Test 2 Section 3 #7

This is one of my favorite questions because there are a couple fun paths to take: one with pure exponent rules, and one with exponent rules and difference of two squares. So fun! (I understand if you don’t share my enthusiasm.)

First, the exponent-rules-only method. We need to take what we’re given and simplify it enough that we can stop worrying about x and focus exclusively on a and b. To do that, we first need to remember that when we raise a power to a power, we multiply the powers. In other words:

    \begin{align*}\dfrac{x^{a^2}}{x^{b^2}}&=x^{16}\\\\\dfrac{x^{2a}}{x^{2b}}&=x^{16}\end{align*}

From there, we need to remember that when we divide exponential expressions with the same base, we subtract the exponents.

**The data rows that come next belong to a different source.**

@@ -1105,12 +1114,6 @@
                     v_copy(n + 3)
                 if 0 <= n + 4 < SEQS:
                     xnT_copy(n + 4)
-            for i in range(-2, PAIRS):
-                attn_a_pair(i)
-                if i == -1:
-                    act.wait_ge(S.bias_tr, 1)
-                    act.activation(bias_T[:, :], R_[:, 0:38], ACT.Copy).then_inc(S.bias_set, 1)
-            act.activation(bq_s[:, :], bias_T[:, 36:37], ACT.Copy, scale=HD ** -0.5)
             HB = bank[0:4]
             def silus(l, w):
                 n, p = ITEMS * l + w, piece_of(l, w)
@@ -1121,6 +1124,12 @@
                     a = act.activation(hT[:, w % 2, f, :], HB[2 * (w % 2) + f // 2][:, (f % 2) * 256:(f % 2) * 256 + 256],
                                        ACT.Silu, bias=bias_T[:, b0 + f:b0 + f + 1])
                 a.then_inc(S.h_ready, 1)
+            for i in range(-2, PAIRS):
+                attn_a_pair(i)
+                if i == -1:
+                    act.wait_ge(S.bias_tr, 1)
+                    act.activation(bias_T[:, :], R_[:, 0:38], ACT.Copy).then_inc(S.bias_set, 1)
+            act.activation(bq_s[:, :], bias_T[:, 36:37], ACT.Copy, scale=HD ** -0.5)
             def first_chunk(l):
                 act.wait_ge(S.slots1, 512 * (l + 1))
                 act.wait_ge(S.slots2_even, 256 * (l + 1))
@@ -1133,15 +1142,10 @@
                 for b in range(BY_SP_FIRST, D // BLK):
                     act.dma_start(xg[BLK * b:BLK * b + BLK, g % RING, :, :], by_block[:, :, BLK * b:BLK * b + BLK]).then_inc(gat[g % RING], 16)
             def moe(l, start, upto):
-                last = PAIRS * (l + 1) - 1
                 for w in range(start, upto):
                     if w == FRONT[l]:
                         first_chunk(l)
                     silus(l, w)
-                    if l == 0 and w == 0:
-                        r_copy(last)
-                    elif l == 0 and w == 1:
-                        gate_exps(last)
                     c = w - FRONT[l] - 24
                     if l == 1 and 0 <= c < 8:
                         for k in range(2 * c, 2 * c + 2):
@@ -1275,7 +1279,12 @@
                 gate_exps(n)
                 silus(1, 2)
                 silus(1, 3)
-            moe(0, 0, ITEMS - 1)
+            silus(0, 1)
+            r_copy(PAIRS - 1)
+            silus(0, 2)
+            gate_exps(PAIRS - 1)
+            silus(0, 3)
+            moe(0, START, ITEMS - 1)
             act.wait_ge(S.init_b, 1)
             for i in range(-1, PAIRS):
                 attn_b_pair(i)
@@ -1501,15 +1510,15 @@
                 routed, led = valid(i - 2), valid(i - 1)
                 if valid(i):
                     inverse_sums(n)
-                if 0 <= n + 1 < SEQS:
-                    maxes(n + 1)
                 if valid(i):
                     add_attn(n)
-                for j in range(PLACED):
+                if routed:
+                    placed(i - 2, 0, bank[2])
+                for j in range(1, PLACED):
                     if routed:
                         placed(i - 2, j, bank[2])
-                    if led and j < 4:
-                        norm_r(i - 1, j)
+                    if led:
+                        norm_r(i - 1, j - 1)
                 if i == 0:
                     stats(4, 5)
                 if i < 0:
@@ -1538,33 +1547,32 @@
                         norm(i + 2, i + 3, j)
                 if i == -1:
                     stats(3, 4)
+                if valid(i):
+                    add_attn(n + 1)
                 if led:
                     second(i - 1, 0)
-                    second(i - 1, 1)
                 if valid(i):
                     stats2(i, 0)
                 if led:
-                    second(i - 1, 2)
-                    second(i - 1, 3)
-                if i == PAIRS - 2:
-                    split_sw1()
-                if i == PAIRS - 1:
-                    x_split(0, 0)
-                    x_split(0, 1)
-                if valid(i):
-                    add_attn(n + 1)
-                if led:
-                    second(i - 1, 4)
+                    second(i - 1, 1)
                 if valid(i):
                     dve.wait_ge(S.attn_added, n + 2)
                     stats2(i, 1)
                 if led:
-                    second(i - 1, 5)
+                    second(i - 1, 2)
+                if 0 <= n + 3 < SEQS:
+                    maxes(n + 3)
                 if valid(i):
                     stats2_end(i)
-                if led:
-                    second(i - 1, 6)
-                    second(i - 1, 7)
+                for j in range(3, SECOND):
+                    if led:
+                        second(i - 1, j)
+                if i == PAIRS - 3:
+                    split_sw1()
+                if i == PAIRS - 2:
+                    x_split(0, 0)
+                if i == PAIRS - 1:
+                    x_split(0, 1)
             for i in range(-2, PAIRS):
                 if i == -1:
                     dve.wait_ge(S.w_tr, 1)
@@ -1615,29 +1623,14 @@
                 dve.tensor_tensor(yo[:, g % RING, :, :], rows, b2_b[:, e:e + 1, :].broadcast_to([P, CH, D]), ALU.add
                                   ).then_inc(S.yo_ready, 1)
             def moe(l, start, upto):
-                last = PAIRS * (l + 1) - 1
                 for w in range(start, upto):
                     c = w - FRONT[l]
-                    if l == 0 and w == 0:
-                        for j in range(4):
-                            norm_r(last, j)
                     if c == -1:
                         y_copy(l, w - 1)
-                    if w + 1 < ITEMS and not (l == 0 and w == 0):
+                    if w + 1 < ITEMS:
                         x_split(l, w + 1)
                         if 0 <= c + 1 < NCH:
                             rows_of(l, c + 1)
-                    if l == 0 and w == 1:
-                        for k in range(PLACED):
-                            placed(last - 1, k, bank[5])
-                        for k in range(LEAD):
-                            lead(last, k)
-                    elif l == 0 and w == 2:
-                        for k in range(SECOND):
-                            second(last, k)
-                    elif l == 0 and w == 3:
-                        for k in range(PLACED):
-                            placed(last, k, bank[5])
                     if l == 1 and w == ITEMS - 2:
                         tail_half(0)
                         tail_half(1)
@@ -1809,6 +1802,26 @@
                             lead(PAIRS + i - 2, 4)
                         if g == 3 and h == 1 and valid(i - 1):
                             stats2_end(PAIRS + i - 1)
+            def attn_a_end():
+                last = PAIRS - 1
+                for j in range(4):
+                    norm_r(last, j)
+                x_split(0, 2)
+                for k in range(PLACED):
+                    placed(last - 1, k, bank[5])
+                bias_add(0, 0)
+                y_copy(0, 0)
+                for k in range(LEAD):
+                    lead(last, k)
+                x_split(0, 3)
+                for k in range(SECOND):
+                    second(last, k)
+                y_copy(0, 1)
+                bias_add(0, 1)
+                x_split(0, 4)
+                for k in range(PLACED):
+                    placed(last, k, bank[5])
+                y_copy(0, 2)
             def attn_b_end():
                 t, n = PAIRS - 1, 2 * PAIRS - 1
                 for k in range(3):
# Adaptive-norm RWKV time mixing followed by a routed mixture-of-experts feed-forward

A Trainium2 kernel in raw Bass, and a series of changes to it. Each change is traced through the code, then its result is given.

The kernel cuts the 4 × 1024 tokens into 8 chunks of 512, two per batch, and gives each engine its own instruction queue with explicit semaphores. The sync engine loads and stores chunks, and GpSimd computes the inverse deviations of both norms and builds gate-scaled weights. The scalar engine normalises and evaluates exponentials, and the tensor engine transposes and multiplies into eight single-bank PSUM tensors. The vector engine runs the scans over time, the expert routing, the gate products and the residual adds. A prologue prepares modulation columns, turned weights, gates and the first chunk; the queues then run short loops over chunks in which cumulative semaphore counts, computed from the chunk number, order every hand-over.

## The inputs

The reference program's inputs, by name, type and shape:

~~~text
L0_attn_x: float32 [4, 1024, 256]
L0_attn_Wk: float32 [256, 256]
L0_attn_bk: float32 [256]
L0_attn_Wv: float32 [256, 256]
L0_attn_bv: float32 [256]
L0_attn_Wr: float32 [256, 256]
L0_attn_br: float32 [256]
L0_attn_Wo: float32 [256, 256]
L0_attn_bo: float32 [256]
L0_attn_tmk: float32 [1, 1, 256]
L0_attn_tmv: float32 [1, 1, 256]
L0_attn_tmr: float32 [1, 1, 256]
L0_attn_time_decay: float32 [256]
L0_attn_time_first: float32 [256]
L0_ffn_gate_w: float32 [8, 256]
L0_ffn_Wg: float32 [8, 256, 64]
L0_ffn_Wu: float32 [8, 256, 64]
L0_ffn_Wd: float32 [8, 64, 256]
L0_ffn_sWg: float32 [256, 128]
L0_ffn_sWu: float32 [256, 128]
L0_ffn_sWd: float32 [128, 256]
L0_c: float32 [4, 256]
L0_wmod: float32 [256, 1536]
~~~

    \begin{align*}\dfrac{x^{2a}}{x^{2b}}&=x^{16}\\\\x^{2a-2b}&=x^{16}\end{align*}

From there, we’re good to eliminate x and just say that 2a-2b=16. Since the question asks us for the value of a-b, just divide that equation by 2 to get a-b=8.

Going the second way involves the division exponent rule but not the power-to-a-power rule. Skip right to the division rule:

    \begin{align*}\dfrac{x^{a^2}}{x^{b^2}}&=x^{16}\\\\x^{a^2-b^2}&=x^{16}\end{align*}

From there, we can say that a^2-b^2=16 and use our difference of two squares skills.

    \begin{align*}a^2-b^2&=16\\(a+b)(a-b)&=16\end{align*}

The question tells us that a+b=2, so let’s substitute:

    \begin{align*}(a+b)(a-b)&=16\\2(a-b)&=16\\a-b&=8\end{align*}

So there you go—two fun ways to get this one done. Which do you prefer?